> **Information supplied**:
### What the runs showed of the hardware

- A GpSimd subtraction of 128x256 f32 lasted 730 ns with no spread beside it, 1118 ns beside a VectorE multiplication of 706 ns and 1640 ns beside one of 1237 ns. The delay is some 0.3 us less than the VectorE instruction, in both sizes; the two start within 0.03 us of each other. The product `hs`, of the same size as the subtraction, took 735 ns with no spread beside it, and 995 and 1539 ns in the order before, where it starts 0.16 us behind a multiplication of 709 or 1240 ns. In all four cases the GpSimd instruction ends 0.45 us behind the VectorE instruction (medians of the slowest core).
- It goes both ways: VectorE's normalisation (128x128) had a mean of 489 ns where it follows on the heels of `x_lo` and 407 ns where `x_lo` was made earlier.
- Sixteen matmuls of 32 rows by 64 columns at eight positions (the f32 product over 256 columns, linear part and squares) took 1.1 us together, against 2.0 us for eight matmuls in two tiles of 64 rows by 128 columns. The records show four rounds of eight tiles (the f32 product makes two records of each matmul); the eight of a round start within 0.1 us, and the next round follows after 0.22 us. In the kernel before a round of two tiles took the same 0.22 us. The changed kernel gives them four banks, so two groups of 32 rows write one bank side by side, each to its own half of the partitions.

--

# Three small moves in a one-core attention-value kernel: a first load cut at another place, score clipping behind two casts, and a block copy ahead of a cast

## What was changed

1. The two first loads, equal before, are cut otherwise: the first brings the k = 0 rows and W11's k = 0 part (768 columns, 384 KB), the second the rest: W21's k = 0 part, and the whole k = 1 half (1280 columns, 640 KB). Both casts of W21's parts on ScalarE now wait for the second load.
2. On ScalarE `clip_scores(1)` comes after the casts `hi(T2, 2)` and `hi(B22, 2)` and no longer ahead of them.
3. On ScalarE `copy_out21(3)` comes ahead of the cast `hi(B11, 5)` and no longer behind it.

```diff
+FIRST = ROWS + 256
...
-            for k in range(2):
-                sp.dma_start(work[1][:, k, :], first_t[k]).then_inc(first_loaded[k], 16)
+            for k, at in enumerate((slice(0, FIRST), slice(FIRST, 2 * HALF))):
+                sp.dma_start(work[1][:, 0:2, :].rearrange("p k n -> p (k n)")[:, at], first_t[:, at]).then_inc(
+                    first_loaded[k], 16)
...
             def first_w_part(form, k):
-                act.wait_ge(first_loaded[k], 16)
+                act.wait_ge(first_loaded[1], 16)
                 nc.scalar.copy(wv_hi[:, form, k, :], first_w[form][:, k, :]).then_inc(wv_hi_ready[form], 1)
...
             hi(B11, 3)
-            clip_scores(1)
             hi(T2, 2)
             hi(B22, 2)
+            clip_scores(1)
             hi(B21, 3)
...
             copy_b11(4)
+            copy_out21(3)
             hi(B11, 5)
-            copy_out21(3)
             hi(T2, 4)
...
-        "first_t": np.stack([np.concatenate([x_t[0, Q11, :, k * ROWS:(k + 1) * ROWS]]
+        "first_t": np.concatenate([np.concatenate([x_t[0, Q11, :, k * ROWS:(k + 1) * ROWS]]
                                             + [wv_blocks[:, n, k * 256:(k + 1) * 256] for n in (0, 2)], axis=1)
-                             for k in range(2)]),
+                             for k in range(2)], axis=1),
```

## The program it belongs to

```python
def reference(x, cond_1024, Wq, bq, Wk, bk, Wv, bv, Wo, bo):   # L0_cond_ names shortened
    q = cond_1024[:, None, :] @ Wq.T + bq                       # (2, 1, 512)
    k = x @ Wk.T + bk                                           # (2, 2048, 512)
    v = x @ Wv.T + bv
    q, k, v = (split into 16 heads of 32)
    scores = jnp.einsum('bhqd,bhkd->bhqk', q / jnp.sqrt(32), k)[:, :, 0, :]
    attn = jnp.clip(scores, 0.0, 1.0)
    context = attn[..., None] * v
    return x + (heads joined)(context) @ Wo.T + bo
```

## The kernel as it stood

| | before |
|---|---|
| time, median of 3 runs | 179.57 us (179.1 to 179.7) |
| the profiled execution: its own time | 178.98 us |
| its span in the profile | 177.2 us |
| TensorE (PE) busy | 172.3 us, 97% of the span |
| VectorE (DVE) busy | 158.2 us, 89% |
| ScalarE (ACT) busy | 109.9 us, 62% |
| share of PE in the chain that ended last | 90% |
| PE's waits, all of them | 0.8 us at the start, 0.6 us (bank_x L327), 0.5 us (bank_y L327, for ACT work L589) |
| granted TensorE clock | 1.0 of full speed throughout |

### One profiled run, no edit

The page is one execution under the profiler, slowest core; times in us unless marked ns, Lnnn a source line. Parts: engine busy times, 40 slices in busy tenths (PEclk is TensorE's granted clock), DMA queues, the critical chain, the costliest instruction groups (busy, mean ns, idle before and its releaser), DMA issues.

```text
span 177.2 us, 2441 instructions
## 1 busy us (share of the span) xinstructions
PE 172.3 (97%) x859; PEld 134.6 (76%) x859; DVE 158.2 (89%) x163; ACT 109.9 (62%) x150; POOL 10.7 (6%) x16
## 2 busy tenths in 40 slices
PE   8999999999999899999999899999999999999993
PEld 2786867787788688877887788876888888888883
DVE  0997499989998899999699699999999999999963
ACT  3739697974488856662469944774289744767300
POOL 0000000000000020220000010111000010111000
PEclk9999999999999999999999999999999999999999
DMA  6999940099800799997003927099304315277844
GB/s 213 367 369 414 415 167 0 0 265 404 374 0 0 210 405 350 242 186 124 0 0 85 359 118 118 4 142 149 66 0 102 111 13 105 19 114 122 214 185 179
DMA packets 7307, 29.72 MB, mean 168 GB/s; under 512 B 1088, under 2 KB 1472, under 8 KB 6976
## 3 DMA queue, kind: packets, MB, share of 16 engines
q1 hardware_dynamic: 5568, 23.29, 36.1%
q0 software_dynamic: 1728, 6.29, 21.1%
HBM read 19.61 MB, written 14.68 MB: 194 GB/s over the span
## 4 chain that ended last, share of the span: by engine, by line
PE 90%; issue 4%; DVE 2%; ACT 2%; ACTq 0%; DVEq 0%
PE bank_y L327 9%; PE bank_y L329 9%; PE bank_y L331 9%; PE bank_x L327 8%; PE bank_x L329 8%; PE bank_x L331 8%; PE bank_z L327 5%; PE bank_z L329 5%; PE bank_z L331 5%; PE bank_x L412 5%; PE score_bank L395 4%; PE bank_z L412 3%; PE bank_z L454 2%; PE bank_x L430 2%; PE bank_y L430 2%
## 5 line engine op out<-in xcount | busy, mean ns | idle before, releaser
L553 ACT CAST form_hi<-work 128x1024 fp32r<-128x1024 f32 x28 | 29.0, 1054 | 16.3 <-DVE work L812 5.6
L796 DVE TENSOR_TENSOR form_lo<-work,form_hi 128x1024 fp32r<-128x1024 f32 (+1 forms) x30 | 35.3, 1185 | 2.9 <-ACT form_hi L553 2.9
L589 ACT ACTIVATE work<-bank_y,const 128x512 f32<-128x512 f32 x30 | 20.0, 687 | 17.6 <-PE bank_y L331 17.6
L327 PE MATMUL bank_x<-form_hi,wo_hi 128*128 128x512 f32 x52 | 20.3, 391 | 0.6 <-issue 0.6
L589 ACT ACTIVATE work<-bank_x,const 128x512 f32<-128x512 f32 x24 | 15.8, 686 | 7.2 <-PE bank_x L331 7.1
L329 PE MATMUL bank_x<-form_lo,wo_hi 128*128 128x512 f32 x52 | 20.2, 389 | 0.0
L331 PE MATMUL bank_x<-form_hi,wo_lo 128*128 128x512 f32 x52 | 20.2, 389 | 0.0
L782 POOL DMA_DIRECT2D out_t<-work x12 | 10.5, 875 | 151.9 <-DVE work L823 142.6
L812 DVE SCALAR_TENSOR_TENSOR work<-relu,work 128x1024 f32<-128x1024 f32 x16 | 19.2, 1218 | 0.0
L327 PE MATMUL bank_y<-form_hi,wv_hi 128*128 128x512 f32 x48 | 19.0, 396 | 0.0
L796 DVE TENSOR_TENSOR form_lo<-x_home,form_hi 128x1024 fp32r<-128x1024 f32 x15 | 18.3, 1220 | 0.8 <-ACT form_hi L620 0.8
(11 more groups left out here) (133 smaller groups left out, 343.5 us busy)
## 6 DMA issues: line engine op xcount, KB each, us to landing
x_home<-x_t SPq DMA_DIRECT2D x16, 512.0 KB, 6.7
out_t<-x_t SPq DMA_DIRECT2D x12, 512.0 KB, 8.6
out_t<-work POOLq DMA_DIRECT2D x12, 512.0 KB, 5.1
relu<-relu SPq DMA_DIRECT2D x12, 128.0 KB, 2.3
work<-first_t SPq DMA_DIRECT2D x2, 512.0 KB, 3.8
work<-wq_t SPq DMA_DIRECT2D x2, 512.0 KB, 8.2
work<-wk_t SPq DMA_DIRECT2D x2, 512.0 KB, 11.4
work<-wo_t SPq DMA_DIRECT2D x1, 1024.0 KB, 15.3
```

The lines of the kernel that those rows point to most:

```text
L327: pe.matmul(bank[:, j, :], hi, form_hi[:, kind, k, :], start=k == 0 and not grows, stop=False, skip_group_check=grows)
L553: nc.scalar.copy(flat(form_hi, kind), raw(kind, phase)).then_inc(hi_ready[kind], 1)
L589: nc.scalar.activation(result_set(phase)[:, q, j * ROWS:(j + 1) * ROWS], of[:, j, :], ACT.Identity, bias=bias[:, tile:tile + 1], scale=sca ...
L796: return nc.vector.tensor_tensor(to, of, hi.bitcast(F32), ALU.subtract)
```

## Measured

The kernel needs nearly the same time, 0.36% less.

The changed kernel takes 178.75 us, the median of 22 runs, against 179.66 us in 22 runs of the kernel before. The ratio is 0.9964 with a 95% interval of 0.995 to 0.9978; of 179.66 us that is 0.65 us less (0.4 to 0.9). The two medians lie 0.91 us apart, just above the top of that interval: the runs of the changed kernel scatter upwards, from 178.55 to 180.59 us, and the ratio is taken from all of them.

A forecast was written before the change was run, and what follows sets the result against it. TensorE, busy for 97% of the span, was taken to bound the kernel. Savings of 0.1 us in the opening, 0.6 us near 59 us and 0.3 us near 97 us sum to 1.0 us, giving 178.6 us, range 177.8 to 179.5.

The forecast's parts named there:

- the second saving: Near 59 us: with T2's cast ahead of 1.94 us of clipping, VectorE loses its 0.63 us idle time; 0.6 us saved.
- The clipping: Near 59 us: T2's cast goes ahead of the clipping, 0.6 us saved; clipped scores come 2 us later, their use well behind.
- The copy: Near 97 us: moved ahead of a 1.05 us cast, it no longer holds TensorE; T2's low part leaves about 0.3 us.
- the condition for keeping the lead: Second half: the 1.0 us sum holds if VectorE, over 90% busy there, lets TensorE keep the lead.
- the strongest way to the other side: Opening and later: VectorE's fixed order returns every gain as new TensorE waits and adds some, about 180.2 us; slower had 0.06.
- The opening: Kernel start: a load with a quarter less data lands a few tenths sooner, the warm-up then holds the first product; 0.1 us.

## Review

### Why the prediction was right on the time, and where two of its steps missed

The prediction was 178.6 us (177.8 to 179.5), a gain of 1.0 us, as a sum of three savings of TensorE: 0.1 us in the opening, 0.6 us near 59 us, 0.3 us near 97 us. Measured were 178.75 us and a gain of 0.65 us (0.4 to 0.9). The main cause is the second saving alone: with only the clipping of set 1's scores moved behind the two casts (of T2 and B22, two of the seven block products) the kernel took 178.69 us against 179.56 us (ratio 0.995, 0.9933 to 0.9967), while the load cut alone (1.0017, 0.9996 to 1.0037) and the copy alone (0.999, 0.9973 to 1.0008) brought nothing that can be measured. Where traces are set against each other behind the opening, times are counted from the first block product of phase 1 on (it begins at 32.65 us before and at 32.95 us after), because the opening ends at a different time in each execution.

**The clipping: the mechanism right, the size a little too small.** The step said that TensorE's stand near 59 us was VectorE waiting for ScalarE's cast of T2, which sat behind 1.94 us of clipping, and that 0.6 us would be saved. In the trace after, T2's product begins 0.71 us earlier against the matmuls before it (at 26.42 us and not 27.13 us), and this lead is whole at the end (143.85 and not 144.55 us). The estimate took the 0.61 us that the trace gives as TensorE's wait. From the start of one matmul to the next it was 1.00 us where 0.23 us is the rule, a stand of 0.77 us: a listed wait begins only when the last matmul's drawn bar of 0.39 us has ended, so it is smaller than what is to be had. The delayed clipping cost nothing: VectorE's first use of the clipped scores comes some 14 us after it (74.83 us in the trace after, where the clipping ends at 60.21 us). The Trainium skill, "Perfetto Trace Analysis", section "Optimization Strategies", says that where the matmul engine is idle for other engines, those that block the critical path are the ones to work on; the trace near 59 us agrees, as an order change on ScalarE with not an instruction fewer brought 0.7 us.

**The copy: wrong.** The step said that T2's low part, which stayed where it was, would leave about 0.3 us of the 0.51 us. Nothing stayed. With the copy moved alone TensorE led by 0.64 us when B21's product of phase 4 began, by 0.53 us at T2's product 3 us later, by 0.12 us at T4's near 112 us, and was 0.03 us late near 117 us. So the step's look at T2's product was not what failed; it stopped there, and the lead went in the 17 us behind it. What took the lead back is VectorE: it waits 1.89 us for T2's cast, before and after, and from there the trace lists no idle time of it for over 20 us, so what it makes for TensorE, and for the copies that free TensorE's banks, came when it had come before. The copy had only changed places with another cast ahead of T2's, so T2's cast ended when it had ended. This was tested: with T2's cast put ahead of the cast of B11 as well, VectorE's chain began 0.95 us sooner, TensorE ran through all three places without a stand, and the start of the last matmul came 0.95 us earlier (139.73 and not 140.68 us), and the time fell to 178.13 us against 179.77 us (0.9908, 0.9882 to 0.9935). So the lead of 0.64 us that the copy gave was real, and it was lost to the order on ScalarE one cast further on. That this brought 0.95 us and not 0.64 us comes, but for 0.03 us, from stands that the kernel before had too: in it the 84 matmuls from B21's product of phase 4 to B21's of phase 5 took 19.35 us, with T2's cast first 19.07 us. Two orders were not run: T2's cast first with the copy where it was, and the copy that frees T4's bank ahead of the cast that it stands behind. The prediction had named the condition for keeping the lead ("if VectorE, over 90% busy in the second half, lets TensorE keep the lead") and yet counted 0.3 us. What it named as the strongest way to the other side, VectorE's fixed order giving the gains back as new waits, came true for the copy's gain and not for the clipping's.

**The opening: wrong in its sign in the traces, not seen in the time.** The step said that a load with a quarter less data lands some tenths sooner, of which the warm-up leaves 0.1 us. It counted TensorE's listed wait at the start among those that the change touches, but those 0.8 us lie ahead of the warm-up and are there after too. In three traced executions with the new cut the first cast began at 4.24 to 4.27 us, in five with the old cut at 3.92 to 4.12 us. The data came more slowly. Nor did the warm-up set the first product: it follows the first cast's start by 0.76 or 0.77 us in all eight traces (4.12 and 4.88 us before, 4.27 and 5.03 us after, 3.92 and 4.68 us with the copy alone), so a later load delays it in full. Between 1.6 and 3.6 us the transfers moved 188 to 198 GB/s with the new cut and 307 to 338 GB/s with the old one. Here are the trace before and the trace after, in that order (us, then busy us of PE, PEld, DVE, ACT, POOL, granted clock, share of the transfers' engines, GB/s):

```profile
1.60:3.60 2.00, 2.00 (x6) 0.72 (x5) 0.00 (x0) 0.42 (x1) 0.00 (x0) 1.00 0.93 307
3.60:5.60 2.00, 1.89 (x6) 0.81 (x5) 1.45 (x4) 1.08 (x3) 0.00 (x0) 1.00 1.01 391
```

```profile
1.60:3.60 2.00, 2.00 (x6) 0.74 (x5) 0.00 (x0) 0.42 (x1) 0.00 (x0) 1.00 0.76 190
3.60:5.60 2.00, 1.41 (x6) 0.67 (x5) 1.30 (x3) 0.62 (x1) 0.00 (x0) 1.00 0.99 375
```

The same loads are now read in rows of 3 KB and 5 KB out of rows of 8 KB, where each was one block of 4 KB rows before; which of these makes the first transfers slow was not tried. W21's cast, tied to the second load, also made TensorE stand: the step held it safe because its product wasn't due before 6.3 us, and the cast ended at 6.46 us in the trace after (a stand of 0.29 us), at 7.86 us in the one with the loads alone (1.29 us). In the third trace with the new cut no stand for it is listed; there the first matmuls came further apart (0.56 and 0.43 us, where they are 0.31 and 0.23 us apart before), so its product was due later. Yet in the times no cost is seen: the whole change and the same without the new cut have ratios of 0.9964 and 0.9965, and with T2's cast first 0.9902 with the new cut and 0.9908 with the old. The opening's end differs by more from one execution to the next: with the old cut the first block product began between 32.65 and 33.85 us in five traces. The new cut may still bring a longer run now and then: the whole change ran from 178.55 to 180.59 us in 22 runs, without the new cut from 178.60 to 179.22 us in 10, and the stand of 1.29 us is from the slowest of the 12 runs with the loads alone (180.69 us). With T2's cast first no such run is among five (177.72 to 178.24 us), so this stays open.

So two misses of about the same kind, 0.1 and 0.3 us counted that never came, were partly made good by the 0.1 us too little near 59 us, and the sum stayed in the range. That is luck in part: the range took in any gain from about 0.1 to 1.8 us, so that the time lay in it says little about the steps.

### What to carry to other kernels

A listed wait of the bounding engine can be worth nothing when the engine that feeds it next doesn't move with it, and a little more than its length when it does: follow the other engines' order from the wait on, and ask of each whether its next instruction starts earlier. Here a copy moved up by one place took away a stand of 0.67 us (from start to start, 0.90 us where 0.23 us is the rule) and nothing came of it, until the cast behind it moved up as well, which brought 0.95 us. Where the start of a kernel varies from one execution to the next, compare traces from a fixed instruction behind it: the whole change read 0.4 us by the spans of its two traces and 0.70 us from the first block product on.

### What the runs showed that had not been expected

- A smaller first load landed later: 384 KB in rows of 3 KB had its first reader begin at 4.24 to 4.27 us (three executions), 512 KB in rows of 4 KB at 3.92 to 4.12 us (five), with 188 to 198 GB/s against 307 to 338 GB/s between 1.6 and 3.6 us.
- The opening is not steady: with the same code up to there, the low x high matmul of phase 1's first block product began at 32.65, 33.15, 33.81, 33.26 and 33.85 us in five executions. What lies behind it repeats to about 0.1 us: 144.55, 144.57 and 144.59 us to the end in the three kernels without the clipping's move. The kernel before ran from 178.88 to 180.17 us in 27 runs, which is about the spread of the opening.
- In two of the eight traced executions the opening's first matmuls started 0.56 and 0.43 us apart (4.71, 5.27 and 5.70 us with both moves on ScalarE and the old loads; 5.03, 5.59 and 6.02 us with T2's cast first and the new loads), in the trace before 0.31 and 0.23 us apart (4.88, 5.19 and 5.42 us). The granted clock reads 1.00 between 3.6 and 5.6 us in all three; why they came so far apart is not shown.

> **Your objective**:
Lines that hold "ACTIVATE" are the ones to copy, so pick each out from the data.

> **Answer to the problem**:
L589 ACT ACTIVATE work<-bank_y,const 128x512 f32<-128x512 f32 x30 | 20.0, 687 | 17.6 <-PE bank_y L331 17.6
L589 ACT ACTIVATE work<-bank_x,const 128x512 f32<-128x512 f32 x24 | 15.8, 686 | 7.2 <-PE bank_x L331 7.1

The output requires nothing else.